Exercise goal =>
Copy each line of the following data that contains "None".

::: Supplied material

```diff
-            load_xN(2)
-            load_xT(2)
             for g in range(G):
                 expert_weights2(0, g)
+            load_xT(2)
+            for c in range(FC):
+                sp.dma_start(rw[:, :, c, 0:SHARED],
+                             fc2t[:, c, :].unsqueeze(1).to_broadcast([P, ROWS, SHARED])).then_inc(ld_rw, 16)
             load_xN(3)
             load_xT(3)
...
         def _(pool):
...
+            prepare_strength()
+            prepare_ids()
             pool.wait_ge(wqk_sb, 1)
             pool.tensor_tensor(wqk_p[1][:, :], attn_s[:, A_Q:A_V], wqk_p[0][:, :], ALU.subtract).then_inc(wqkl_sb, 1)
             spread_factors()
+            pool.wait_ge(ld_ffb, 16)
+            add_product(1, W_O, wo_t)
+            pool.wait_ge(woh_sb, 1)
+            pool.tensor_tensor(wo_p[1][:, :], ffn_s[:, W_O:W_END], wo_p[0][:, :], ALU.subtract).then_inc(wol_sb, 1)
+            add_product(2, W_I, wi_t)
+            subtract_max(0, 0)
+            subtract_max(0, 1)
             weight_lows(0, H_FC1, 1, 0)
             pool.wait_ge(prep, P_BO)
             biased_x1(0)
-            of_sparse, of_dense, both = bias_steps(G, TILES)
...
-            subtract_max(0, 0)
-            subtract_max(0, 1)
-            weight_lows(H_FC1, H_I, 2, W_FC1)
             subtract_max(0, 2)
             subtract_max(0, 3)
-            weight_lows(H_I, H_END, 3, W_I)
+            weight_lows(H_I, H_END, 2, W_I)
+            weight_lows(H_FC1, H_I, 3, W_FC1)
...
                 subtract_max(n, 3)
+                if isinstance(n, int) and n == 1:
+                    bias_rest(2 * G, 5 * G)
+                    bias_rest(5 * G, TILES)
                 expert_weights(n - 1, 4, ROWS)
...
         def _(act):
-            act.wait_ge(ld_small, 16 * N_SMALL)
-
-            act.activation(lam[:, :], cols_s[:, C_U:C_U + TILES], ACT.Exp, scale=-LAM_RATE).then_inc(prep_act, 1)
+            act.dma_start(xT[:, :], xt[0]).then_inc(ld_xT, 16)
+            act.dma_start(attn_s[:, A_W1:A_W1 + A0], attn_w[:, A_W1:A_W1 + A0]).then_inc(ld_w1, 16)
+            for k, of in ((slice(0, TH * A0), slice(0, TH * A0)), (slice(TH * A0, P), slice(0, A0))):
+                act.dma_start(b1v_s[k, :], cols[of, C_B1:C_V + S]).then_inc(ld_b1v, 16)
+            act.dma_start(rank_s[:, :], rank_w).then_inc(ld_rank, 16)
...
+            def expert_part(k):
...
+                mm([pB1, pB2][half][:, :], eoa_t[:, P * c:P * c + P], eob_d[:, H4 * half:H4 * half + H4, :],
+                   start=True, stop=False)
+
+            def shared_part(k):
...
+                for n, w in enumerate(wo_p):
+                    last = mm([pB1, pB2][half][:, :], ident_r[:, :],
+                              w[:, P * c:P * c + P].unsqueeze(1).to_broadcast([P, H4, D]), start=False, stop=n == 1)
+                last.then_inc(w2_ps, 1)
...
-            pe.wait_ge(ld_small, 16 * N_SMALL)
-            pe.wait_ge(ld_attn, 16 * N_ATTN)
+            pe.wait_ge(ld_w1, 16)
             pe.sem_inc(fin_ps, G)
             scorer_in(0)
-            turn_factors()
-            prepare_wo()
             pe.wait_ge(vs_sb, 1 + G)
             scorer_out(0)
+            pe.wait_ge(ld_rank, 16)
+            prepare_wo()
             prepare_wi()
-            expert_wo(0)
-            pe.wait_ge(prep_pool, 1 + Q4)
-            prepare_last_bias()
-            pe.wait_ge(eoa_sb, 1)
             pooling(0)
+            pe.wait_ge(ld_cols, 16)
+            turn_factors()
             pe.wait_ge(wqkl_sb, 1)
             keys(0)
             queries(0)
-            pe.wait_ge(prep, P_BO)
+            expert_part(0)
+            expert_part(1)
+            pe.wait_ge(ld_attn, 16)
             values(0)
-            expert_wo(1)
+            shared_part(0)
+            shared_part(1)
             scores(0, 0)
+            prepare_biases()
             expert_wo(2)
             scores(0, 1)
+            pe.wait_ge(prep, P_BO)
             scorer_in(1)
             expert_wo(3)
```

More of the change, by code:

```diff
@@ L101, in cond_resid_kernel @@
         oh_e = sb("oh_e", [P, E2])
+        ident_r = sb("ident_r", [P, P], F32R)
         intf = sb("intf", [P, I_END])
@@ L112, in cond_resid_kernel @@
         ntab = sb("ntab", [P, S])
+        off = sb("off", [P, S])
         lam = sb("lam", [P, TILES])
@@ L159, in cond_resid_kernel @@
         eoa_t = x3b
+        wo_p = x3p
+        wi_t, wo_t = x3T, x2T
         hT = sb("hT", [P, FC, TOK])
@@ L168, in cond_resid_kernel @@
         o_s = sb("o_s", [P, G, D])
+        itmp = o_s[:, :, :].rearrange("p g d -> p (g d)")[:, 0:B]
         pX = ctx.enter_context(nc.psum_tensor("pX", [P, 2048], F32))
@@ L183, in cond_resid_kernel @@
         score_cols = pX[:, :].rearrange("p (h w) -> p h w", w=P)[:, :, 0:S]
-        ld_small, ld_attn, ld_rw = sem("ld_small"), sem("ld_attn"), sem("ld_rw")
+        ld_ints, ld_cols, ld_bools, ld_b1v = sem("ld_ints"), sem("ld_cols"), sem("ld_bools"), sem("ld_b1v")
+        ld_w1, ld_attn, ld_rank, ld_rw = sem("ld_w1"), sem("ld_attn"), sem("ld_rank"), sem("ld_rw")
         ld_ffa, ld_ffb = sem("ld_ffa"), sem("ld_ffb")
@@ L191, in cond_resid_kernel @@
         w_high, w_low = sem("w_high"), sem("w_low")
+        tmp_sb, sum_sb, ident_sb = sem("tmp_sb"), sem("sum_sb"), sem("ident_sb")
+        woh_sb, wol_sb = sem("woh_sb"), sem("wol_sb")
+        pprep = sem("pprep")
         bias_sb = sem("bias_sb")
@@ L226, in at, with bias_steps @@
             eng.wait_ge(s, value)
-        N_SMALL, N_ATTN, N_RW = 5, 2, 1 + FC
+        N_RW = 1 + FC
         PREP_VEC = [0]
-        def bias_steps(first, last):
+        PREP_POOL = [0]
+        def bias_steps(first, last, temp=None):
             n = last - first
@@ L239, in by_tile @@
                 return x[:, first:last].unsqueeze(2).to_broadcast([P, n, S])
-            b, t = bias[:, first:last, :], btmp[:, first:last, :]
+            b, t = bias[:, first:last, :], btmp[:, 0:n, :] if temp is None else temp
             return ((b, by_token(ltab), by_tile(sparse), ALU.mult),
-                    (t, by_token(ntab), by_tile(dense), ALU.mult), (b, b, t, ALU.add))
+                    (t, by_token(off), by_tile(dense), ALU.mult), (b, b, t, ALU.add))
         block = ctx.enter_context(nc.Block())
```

::::::

Result of this exercise =>
+        def bias_steps(first, last, temp=None):
+            b, t = bias[:, first:last, :], btmp[:, 0:n, :] if temp is None else temp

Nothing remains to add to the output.